However, I must (as a student of mathematics at Helsinki University) proove that this "proof" is inaccurate. This proof assumes metricability, but does not use it. Thus this proof, if ture, would imply that for ANY Topological space X sequential compactness would imply compactness.
For any informed reader this is an impossible implication. Thus the proof contains an error. This error is in the very first paragraph. Namely the intersection of a family o covers, which form a chain, is NOT NECESSARILY a cover anymore. If we take a finite intersection, this remains true. Let me show an example:
D is the unit disc centered at the origin. For every point x in D different from the origin choose a neighbourhood such that it does not contain the origin, B_x let us call them. The for the origin choose the following sets: B(0,r) for all R \> r \> 0, where B(0,r) are the balls centered at the origin with radius r.

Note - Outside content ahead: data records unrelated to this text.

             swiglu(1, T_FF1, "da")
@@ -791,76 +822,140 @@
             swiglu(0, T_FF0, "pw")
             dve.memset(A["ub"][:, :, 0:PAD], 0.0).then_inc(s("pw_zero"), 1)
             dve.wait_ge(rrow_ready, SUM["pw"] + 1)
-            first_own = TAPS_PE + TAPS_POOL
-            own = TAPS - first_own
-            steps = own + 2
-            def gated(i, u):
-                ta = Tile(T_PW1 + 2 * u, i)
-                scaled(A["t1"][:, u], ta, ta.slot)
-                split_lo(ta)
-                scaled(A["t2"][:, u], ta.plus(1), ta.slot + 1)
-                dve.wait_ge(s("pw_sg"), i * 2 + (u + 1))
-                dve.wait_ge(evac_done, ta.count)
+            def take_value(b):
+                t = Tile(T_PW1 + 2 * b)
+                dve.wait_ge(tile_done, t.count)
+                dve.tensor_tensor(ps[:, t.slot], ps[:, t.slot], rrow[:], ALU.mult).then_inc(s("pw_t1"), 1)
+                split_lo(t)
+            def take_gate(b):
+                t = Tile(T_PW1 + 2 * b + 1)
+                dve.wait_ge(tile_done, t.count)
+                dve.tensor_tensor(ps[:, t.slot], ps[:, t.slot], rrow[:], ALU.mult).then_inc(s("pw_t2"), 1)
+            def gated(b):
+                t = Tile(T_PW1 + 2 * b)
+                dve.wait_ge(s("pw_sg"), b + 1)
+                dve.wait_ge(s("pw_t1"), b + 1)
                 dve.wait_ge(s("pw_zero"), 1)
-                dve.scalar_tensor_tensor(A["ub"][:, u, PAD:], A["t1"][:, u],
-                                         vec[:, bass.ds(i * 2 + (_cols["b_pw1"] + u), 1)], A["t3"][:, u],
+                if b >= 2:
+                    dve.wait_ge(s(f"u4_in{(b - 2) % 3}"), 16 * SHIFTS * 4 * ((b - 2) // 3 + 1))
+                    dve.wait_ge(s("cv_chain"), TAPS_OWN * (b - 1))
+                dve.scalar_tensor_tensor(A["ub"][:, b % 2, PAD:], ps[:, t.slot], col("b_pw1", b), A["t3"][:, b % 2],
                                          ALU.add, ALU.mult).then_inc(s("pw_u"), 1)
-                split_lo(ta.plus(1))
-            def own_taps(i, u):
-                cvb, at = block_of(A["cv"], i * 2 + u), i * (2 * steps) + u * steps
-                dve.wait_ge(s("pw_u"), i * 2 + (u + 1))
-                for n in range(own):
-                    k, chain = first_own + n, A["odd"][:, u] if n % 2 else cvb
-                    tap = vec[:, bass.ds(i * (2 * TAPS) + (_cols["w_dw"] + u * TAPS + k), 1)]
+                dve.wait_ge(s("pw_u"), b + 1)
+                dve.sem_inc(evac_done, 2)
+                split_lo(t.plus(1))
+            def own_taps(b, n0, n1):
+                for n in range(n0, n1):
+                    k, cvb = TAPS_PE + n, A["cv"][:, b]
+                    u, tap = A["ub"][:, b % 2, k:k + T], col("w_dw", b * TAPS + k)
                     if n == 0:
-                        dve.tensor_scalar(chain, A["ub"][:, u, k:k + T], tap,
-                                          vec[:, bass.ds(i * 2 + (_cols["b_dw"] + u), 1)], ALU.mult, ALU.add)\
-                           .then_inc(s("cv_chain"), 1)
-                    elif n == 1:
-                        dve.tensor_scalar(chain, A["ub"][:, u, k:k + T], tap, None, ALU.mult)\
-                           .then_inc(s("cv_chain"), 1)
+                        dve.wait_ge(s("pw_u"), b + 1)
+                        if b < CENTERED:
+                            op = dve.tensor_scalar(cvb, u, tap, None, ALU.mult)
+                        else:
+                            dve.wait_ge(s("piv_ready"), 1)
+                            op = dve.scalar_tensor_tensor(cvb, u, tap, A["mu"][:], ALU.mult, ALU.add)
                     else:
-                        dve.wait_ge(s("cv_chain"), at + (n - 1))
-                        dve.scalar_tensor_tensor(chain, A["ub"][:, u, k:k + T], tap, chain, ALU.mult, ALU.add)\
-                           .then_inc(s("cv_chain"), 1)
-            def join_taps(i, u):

The families we now examine are F_R={B_x : x in D} union {B(0,r) : 0 \< r \< R}. Now each F_R is a cover, but the intersection of F_R:s for R \> 0 does not contain ANY neighbourhood for the origin and thus the origin is not contained in them. So the intersection of F_R is NOT anymore a cover of D.
So by this counterexample I have shown that the utilization of Zorns lemma in this manner is inaproppriate.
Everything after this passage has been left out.